Arch Neurol. 1994 Apr;51(4):342-7. doi: 10.1001/archneur.1994.00540160036006.
Lazabemide (Ro 19-6327) is a short-acting, reversible, highly selective inhibitor of monoamine oxidase type B, that, unlike selegiline (deprenyl), is not metabolized to active compounds.
A randomized, double-blind clinical trial to assess the short-term safety and tolerability and the effect on motor performance of lazabemide in subjects who had Parkinson's disease requiring treatment with levodopa.
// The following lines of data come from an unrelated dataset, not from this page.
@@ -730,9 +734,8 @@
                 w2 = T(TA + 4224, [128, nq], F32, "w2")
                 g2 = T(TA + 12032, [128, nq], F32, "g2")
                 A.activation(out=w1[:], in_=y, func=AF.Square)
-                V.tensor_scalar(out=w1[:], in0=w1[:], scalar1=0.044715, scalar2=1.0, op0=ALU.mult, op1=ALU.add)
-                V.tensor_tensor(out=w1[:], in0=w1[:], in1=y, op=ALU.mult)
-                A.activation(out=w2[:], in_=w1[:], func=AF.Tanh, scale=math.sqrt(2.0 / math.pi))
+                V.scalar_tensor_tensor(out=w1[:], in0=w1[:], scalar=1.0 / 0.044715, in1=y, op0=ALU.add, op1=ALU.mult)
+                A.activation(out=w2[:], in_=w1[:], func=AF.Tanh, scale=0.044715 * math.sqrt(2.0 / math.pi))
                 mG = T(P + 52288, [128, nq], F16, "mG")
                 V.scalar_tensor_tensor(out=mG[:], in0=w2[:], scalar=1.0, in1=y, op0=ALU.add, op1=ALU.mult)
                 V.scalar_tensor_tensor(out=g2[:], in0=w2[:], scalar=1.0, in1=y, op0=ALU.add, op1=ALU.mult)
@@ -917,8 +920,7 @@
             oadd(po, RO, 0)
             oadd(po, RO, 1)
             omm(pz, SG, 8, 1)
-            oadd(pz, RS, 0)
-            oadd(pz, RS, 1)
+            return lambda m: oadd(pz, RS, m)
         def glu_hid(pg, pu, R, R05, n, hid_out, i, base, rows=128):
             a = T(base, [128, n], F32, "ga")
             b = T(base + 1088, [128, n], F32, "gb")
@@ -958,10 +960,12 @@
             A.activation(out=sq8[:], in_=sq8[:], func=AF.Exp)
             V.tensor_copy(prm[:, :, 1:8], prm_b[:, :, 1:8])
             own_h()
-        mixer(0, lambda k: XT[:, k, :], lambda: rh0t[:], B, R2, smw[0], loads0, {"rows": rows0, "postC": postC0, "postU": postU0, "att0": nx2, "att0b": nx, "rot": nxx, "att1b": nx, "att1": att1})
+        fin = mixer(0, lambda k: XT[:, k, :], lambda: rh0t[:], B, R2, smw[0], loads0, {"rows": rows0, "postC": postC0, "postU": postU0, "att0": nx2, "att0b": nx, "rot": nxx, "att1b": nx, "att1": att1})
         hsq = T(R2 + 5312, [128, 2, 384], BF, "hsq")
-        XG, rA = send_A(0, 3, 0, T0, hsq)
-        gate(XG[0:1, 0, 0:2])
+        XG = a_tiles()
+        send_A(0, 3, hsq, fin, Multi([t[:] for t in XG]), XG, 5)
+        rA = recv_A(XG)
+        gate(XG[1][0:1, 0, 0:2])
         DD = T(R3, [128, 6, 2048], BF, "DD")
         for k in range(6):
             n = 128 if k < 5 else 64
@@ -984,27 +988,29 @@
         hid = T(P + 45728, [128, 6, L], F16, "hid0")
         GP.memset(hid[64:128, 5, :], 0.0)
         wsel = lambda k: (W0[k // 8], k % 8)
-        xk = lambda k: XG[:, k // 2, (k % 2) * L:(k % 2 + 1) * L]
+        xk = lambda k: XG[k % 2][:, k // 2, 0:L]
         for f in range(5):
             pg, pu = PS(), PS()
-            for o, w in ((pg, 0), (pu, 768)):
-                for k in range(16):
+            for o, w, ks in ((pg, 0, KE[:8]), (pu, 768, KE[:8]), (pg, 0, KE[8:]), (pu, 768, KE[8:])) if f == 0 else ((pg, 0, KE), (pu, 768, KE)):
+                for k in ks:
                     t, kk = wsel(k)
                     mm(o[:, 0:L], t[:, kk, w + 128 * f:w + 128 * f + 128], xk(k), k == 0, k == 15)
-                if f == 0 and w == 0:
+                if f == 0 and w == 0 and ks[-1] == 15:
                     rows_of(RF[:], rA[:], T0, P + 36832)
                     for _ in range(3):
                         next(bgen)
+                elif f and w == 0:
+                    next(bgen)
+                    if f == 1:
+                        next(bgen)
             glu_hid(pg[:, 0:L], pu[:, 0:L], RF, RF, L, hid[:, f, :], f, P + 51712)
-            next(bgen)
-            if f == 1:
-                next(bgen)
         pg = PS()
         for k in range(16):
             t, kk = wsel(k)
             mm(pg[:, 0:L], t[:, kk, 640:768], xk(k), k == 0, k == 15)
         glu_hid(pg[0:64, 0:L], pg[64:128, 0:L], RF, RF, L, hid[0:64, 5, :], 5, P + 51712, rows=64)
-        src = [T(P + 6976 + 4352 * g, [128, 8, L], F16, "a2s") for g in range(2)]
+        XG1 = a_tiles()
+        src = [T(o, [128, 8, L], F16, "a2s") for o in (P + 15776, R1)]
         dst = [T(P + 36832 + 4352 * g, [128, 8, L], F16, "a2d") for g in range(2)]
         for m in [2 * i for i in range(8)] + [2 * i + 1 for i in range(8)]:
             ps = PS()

One hundred thirty-seven patients were enrolled at 14 centers and randomized to receive 100, 200, or 400 mg/d of lazabemide, or matching placebo. Subjects were followed up for 8 weeks, which included a randomized, double-blind withdrawal of lazabemide for either 2 or 4 weeks. The primary measure of tolerability was the proportion of treated subjects who were able to complete the study with their originally assigned treatment. Clinical features were assessed by the Unified Parkinson's Disease Rating Scale.
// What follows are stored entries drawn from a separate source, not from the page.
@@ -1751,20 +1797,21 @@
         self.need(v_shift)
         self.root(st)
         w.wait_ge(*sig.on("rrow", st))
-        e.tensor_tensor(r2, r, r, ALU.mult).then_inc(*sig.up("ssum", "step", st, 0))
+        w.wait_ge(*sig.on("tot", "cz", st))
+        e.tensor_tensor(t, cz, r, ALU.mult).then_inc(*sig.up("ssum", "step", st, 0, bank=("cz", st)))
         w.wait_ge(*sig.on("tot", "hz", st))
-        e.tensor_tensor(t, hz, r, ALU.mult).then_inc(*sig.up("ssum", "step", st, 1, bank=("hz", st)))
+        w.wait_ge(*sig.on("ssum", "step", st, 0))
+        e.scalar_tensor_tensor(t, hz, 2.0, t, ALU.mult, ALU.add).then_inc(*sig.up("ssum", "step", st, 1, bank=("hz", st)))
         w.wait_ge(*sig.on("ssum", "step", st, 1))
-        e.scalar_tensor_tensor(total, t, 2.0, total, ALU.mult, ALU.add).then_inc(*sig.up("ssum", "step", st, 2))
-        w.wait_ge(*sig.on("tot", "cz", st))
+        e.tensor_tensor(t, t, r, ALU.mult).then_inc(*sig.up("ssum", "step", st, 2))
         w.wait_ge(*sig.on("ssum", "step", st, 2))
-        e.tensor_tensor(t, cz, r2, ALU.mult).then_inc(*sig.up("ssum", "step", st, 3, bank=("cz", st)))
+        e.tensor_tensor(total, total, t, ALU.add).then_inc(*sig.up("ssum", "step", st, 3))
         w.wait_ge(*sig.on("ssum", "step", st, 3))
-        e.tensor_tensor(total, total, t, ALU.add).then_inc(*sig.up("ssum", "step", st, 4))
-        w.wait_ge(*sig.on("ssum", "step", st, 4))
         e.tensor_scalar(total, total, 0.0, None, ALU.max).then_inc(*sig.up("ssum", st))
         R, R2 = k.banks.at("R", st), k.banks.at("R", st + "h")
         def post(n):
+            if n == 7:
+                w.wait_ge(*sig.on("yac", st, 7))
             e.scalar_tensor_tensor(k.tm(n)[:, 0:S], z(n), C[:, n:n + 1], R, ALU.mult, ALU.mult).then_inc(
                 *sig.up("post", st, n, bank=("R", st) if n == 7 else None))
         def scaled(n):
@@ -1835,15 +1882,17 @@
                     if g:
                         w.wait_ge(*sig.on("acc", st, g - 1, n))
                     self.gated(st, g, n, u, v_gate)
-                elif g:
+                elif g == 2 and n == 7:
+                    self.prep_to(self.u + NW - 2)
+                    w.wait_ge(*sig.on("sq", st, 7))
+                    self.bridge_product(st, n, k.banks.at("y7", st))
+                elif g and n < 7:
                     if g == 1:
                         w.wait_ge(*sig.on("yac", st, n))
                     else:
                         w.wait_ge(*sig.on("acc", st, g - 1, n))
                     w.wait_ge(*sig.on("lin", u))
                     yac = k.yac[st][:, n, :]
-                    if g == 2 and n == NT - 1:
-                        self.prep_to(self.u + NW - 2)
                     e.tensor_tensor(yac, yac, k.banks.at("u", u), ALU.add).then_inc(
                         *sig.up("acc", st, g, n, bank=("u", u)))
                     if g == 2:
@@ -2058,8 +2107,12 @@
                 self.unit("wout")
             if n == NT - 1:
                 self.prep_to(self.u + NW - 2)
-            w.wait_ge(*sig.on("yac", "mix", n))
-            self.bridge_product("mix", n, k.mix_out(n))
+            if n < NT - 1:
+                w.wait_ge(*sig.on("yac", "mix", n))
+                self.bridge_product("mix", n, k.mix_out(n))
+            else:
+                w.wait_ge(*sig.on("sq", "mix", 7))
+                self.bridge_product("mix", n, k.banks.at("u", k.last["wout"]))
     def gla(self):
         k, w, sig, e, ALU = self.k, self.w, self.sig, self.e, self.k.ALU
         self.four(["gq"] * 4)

Lazabemide treatment was as well tolerated as placebo and was not attended by serious adverse experiences. There was a trend toward an increased frequency of adverse effects suggesting heightened dopaminergic activity among lazabemide-treated subjects. No significant improvement in the clinical features of Parkinson's disease was found after 4 weeks of lazabemide treatment.
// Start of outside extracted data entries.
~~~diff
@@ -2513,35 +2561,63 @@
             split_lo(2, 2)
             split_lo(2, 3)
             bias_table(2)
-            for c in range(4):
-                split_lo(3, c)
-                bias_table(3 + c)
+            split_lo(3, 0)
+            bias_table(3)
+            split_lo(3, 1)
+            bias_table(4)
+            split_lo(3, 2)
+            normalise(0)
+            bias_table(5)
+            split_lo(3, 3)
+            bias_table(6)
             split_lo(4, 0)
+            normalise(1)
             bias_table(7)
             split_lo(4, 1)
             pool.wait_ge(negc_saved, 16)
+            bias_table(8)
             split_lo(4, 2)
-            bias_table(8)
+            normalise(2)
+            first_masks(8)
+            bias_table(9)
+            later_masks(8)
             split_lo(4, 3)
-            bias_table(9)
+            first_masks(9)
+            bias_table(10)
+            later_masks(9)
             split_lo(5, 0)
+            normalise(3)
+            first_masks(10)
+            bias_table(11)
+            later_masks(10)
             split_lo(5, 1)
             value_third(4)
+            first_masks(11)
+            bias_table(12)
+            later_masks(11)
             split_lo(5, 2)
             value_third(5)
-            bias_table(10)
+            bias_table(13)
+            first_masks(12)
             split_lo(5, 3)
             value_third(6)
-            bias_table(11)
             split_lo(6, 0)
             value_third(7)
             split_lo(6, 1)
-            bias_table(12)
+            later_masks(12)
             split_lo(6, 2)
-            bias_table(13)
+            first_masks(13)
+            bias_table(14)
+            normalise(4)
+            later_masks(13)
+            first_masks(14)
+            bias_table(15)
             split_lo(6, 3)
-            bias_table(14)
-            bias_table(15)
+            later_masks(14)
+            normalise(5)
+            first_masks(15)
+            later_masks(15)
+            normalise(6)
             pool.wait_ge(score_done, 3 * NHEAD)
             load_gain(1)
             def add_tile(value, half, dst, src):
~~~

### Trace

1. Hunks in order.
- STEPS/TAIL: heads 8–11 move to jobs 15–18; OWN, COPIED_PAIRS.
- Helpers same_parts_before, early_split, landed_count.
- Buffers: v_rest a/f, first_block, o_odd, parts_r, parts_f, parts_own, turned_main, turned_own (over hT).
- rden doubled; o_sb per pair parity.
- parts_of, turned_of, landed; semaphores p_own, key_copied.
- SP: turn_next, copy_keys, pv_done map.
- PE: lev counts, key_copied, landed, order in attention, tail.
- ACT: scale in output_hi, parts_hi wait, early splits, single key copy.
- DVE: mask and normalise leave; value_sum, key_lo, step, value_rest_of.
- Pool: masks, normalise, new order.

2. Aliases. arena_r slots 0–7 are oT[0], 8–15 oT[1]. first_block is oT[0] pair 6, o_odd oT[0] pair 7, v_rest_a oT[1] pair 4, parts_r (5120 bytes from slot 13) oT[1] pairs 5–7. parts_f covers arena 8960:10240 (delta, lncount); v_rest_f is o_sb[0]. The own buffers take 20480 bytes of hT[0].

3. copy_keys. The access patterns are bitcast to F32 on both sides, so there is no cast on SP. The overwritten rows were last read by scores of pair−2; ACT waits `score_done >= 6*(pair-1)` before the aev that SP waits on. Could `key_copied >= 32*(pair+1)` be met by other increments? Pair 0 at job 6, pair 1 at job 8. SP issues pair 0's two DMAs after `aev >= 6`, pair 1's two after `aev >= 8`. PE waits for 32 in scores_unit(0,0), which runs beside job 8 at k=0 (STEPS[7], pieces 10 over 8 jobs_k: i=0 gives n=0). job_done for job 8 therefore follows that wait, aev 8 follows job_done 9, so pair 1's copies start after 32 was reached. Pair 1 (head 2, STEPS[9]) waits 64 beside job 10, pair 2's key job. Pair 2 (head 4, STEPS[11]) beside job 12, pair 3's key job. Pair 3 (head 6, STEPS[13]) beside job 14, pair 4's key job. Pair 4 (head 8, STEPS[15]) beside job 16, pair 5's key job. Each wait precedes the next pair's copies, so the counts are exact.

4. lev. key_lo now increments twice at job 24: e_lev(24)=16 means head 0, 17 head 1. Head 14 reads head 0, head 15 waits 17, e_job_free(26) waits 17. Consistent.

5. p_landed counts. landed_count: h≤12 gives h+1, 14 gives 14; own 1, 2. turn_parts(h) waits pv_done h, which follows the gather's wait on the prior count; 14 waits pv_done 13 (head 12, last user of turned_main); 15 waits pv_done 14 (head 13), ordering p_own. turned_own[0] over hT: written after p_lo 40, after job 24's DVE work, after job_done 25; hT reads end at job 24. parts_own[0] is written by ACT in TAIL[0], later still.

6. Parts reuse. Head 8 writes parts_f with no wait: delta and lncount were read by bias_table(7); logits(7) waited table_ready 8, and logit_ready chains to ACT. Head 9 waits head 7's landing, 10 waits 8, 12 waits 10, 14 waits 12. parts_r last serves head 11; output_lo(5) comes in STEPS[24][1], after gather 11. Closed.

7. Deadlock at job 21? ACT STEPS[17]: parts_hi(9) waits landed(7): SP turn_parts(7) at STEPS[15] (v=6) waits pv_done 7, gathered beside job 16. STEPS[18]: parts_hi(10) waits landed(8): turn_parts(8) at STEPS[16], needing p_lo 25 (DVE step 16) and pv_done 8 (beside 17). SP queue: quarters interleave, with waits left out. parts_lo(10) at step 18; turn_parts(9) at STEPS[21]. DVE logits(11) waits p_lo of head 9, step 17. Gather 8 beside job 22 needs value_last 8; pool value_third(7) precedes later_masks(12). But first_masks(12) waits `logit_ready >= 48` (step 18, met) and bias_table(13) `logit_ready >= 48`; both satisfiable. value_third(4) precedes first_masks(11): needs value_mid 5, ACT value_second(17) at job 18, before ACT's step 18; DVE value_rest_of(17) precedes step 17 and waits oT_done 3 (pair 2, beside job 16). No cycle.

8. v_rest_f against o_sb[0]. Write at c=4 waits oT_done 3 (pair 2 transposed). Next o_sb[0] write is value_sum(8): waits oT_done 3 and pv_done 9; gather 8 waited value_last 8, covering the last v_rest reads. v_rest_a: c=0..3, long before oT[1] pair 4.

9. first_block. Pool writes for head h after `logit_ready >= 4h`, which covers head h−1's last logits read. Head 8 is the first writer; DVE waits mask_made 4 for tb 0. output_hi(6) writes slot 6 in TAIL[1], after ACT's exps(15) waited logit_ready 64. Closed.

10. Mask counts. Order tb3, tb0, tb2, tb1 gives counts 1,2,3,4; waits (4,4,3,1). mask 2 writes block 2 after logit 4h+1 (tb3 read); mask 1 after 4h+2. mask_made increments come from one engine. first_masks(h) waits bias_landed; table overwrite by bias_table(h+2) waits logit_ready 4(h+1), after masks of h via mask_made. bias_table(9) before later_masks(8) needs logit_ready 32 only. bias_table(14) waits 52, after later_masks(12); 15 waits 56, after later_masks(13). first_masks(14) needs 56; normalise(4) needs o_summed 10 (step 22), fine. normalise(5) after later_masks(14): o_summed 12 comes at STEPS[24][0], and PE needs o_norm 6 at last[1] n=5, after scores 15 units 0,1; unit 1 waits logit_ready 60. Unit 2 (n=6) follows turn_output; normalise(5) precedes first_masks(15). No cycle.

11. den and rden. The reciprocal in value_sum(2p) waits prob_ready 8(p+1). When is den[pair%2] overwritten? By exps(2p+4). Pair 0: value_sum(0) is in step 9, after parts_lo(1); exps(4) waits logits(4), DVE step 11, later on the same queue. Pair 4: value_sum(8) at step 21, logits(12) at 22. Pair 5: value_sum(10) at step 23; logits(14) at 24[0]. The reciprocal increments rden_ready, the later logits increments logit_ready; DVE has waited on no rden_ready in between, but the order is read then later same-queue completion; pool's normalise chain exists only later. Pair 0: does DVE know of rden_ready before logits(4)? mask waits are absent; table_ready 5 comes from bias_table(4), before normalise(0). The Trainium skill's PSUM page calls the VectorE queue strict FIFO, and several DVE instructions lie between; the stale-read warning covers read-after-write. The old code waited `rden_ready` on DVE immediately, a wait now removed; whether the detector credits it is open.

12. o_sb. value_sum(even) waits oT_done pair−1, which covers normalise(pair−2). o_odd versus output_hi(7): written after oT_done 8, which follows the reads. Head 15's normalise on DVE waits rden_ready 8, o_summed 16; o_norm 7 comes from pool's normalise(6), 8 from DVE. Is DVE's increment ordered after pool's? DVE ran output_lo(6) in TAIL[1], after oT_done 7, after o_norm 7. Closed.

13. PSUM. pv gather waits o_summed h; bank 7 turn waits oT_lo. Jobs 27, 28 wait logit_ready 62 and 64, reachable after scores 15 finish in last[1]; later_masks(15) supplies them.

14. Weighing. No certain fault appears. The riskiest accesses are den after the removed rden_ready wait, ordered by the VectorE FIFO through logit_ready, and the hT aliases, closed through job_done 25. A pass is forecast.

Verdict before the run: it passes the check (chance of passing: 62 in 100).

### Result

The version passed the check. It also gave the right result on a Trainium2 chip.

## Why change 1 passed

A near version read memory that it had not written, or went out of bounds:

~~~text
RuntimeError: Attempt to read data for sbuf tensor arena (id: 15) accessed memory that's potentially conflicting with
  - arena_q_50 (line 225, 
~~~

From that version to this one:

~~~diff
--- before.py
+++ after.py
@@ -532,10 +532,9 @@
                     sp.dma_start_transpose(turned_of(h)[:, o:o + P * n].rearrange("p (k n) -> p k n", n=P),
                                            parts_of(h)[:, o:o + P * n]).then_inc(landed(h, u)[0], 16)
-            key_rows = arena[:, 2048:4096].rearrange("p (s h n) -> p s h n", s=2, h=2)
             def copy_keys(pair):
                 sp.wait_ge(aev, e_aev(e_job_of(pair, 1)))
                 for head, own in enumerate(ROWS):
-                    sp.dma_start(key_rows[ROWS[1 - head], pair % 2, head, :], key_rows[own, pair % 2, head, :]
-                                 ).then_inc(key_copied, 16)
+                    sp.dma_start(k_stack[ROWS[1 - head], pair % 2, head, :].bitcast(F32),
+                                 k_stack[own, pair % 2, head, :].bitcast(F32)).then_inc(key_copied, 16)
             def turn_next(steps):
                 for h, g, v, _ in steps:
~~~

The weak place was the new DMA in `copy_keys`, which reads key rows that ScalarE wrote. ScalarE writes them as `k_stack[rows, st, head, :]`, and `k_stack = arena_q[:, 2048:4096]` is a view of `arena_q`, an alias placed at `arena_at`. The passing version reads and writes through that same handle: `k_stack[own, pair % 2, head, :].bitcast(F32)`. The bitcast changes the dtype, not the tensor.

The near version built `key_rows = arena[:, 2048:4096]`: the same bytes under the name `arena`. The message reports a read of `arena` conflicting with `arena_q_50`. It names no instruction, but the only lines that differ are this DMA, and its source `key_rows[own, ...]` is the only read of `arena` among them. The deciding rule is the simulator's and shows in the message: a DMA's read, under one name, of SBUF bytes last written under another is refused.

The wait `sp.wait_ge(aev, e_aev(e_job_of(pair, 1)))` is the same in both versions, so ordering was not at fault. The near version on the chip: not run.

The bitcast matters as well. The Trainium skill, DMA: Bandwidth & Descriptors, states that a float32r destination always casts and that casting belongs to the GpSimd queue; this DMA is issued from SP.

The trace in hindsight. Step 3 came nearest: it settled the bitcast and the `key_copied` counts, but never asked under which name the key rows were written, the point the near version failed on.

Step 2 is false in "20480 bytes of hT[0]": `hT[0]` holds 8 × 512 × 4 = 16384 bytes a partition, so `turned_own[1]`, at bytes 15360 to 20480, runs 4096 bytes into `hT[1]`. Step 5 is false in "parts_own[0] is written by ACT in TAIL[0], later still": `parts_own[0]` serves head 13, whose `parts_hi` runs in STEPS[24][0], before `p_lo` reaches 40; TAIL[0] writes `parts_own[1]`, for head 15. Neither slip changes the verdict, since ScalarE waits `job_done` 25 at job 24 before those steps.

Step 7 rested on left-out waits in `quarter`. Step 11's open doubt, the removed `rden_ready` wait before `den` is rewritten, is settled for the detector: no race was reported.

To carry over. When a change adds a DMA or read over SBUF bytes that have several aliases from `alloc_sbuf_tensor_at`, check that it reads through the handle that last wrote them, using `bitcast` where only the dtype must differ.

The overall safety of lazabemide observed in this short-term study justifies further long-term investigations to determine if this monoamine oxidase type B inhibitor is a useful adjuvant to levodopa therapy in Parkinson's disease.
拉扎贝胺(Ro 19 - 6327)是一种短效、可逆、高选择性的单胺氧化酶B型抑制剂,与司来吉兰(丙炔苯丙胺)不同,它不会代谢为活性化合物。
一项随机、双盲临床试验,旨在评估拉扎贝胺对需要左旋多巴治疗的帕金森病患者的短期安全性、耐受性以及对运动功能的影响。
14个中心招募了137名患者,随机接受100、200或400毫克/天的拉扎贝胺,或匹配的安慰剂。对受试者进行8周的随访,其中包括2周或4周的随机、双盲拉扎贝胺撤药期。耐受性的主要衡量指标是能够按最初分配的治疗方案完成研究的受试患者比例。通过统一帕金森病评定量表评估临床特征。
拉扎贝胺治疗的耐受性与安慰剂相当,且未出现严重不良事件。在接受拉扎贝胺治疗的受试者中,不良反应发生率有增加趋势,提示多巴胺能活性增强。拉扎贝胺治疗4周后,帕金森病的临床特征未发现明显改善。
在这项短期研究中观察到的拉扎贝胺总体安全性,为进一步进行长期研究以确定这种单胺氧化酶B型抑制剂是否为帕金森病左旋多巴治疗的有效辅助药物提供了依据。